— EXERCISE GOAL —
The answer must consist of every record, printed exactly as it stands.

— RECORDS FOR PROCESSING —
____________________

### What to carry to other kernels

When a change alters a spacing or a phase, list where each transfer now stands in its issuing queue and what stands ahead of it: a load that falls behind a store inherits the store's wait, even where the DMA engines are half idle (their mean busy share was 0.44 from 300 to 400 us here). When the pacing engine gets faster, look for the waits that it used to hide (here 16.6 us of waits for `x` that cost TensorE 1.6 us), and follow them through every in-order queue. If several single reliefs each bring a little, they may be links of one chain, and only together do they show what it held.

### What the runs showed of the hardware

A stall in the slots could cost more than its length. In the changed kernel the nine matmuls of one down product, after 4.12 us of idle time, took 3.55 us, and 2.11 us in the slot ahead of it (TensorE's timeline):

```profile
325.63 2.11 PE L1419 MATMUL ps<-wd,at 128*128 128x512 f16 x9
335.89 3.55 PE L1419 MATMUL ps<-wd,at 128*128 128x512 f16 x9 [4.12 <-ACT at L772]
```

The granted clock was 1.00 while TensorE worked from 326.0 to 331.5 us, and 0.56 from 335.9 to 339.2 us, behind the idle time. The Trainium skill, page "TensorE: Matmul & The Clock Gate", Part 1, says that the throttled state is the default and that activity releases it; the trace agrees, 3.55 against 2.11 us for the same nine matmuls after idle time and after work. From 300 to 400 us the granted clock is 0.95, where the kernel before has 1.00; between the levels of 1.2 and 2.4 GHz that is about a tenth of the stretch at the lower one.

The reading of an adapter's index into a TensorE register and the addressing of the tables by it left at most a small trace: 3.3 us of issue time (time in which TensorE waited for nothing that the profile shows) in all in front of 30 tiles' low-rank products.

____________________

— ANSWER TO THE EXERCISE —
### What to carry to other kernels

When a change alters a spacing or a phase, list where each transfer now stands in its issuing queue and what stands ahead of it: a load that falls behind a store inherits the store's wait, even where the DMA engines are half idle (their mean busy share was 0.44 from 300 to 400 us here). When the pacing engine gets faster, look for the waits that it used to hide (here 16.6 us of waits for `x` that cost TensorE 1.6 us), and follow them through every in-order queue. If several single reliefs each bring a little, they may be links of one chain, and only together do they show what it held.

### What the runs showed of the hardware

A stall in the slots could cost more than its length. In the changed kernel the nine matmuls of one down product, after 4.12 us of idle time, took 3.55 us, and 2.11 us in the slot ahead of it (TensorE's timeline):

```profile
325.63 2.11 PE L1419 MATMUL ps<-wd,at 128*128 128x512 f16 x9
335.89 3.55 PE L1419 MATMUL ps<-wd,at 128*128 128x512 f16 x9 [4.12 <-ACT at L772]
```

The granted clock was 1.00 while TensorE worked from 326.0 to 331.5 us, and 0.56 from 335.9 to 339.2 us, behind the idle time. The Trainium skill, page "TensorE: Matmul & The Clock Gate", Part 1, says that the throttled state is the default and that activity releases it; the trace agrees, 3.55 against 2.11 us for the same nine matmuls after idle time and after work. From 300 to 400 us the granted clock is 0.95, where the kernel before has 1.00; between the levels of 1.2 and 2.4 GHz that is about a tenth of the stretch at the lower one.

The reading of an adapter's index into a TensorE register and the addressing of the tables by it left at most a small trace: 3.3 us of issue time (time in which TensorE waited for nothing that the profile shows) in all in front of 30 tiles' low-rank products.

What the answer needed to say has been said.